US President Barack Obama has summoned Senate Democratic to the White House for talks aimed at getting healthcare reform passed by the end of the year.
Tuesday afternoon's meeting comes amid signs of further compromise on the bill in order to garner the 60 votes needed for it to pass in the Senate.
A key figure is Joe Lieberman, an independent whose vote is vital to ensure the bill's approval.
Securing healthcare reform is a domestic priority for Mr Obama, BBC News reports.
It was also reported, Senate Democratic leaders, scrambling for the 60 votes they need to pass the healthcare overhaul bill, moved Monday to strike a controversial proposal for expanding Medicare and proceed without a new government insurance program, the so-called public option.
"It's a matter of getting 60 senators," Finance Committee Chairman Max Baucus (D-Mont.) told reporters after an evening meeting of the Democratic caucus in which party leaders stressed the urgency of getting a final Senate vote by next week.
The proposal to let Americans between 55 and 64 buy into Medicare looked like the key to a compromise last week. But Sen. Joe Lieberman (I-Conn.) stunned senior Democrats over the weekend with new threats to block the legislation if the Medicare provision was included.
Several leading liberal lawmakers on Monday appeared resigned to the collapse of their dream of including either a new government insurance plan to compete with private plans or the proposal to expand Medicare.
"There's enough good in this bill that even without those two, we've got to move it," said Sen. Tom Harkin (D-Iowa), who succeeded the late Sen. Edward M. Kennedy as chairman of the Senate Health Committee, The Los Angeles Times reports.

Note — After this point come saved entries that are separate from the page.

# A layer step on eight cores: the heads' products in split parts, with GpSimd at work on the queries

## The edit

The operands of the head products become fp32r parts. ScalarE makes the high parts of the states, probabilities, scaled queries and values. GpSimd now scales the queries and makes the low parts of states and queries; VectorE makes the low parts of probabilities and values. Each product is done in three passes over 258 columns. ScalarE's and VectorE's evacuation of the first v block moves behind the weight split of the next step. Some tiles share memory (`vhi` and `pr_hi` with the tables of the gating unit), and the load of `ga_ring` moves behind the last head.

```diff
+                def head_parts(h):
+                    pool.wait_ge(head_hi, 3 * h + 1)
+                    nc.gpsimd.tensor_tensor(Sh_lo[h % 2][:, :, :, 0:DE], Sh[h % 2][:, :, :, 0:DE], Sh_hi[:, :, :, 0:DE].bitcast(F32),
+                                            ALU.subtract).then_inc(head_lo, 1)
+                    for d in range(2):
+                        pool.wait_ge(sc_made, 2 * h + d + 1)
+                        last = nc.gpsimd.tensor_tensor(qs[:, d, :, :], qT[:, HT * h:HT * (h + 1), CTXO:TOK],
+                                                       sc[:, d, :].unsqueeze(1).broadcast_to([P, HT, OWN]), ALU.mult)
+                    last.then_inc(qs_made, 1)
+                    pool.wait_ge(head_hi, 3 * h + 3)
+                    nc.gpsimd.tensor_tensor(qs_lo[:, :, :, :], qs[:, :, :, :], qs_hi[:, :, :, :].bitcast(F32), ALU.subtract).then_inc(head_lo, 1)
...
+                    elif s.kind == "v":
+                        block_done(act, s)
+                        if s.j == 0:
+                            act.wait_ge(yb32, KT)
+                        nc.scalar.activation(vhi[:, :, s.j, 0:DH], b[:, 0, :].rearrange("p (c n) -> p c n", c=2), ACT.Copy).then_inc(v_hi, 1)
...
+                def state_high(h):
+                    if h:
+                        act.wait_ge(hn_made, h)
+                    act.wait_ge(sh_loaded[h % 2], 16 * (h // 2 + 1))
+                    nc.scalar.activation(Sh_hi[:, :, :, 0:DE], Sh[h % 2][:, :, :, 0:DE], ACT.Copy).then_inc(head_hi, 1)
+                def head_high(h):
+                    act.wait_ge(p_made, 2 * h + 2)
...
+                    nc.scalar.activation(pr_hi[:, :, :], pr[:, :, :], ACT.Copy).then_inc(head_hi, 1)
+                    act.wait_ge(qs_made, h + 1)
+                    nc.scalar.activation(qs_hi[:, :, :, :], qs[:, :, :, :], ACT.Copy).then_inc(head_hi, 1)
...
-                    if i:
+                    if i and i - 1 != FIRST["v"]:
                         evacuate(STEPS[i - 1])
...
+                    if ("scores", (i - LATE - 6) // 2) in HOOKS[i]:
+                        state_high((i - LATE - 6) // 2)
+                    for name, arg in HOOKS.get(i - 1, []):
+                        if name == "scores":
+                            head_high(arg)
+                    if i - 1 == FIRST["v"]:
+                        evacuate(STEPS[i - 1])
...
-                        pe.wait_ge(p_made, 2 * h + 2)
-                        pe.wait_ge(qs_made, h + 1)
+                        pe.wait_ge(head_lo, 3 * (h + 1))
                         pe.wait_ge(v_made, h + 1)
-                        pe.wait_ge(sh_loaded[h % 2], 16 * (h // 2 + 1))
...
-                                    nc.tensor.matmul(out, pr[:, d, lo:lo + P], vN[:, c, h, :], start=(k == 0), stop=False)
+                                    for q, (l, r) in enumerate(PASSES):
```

Meanwhile, as recently as three months ago, Lieberman talked favorably about such a plan in an interview with a Connecticut newspaper.

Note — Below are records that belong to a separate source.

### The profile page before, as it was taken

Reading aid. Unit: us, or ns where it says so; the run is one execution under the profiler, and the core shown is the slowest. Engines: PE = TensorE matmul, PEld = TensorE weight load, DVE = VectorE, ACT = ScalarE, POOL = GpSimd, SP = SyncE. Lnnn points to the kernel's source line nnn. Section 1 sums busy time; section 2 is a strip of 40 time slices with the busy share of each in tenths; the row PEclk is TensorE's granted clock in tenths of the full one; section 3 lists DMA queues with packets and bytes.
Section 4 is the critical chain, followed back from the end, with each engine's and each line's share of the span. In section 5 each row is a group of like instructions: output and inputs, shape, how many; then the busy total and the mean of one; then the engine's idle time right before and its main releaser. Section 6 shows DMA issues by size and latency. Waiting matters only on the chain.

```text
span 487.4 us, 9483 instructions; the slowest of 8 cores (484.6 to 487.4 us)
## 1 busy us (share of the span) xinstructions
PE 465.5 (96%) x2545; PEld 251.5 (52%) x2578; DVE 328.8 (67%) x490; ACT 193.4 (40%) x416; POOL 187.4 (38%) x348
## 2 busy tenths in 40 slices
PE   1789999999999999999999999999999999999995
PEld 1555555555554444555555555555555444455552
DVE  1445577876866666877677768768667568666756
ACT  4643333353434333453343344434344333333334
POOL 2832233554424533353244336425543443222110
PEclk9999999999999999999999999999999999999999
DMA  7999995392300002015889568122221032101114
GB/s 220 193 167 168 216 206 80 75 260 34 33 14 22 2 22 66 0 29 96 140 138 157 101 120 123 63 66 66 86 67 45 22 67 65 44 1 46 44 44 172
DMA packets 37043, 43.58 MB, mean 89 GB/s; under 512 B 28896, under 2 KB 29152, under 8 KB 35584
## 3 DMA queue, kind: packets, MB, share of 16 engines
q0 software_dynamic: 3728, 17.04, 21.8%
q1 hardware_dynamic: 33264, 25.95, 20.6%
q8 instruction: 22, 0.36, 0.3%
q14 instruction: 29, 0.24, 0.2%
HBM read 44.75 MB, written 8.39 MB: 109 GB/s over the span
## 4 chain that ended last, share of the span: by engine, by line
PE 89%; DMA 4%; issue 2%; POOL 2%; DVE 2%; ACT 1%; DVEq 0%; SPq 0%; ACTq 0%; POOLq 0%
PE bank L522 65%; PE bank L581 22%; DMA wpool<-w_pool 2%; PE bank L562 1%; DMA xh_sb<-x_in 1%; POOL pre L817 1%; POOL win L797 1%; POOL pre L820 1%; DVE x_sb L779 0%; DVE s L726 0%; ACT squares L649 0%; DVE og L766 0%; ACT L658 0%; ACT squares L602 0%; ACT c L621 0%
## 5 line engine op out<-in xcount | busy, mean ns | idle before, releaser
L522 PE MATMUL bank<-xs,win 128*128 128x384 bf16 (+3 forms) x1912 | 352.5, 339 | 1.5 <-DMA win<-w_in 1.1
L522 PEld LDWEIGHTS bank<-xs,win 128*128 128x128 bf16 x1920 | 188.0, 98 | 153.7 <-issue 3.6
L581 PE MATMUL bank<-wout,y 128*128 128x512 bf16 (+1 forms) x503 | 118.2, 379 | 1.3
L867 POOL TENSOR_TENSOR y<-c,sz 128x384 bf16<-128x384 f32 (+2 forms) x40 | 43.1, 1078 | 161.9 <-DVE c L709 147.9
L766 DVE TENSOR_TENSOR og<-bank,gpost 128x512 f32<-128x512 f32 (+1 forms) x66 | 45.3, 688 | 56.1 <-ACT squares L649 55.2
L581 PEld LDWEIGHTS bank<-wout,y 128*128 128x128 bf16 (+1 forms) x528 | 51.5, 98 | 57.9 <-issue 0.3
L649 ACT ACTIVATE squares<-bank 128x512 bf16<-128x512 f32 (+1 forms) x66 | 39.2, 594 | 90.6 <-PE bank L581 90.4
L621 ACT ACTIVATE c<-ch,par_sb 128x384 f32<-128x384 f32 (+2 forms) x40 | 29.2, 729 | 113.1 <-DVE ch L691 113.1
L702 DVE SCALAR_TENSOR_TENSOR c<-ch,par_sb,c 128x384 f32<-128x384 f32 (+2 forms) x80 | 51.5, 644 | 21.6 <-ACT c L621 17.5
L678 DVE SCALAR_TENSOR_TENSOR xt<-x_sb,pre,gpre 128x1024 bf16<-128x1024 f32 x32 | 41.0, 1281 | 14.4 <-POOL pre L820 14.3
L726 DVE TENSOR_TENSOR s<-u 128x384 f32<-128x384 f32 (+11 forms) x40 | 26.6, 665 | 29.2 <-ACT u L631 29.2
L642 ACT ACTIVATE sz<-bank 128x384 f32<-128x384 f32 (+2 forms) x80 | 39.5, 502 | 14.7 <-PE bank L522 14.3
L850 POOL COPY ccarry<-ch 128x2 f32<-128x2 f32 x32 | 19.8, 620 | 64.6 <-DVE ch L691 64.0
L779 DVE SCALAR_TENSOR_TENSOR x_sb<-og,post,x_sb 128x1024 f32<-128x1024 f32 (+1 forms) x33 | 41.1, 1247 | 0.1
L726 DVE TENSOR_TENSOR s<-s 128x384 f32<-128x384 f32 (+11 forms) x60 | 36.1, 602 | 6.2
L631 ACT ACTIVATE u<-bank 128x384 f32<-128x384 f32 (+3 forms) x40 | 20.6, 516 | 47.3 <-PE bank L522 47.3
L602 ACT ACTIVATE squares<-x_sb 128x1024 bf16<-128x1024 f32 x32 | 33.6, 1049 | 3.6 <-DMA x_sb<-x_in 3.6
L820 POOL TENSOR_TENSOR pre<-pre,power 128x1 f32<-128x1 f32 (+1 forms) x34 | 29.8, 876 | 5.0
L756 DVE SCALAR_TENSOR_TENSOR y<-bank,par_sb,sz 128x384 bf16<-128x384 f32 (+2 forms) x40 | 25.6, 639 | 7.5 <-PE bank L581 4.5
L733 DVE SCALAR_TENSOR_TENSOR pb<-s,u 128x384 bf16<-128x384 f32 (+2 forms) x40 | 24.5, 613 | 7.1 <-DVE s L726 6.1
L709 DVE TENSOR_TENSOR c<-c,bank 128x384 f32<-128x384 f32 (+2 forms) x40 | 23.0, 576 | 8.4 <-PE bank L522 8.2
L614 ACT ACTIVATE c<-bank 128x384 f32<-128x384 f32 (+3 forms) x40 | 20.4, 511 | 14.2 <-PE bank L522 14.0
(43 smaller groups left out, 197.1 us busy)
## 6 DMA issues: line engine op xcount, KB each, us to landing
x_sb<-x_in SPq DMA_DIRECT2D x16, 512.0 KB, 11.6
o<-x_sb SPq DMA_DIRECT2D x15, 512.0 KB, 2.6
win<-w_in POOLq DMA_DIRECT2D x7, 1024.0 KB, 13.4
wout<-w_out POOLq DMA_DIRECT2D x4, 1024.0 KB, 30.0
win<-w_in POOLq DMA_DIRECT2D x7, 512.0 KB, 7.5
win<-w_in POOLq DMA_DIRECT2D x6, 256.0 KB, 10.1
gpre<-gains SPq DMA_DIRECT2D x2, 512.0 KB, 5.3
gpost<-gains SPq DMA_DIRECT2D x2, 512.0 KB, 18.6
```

“My proposals were to basically expand the existing successful public health insurance programs Medicare and Medicaid,” he told The Connecticut Post.
So the Connecticut independent stunned many Democrats when he announced on a Sunday talk show that he opposed a compromise plan to allow uninsured individuals between the ages of 55 and 64 to buy into Medicare. “It will add taxpayer costs. It will add to the deficit. It’s unnecessary,” he said.
By a strange quirk of fate, the onetime Democrat who campaigned tirelessly for GOP presidential candidate John McCain in 2008 now controls the fate of President Obama’s most important domestic policy promise. Indeed, the Medicare buy-in was the central element of a compromise touted as a way to ease the concerns of moderate Democrats about the public option.
But as the potential 60th Democratic vote needed to turn back a Republican filibuster, Lieberman’s defection effectively killed the deal, unless Senate Majority Leader Harry Reid can persuade Republicans Olympia Snowe or Susan Collins to vote with Democrats – both unlikely scenarios, Muckety reports.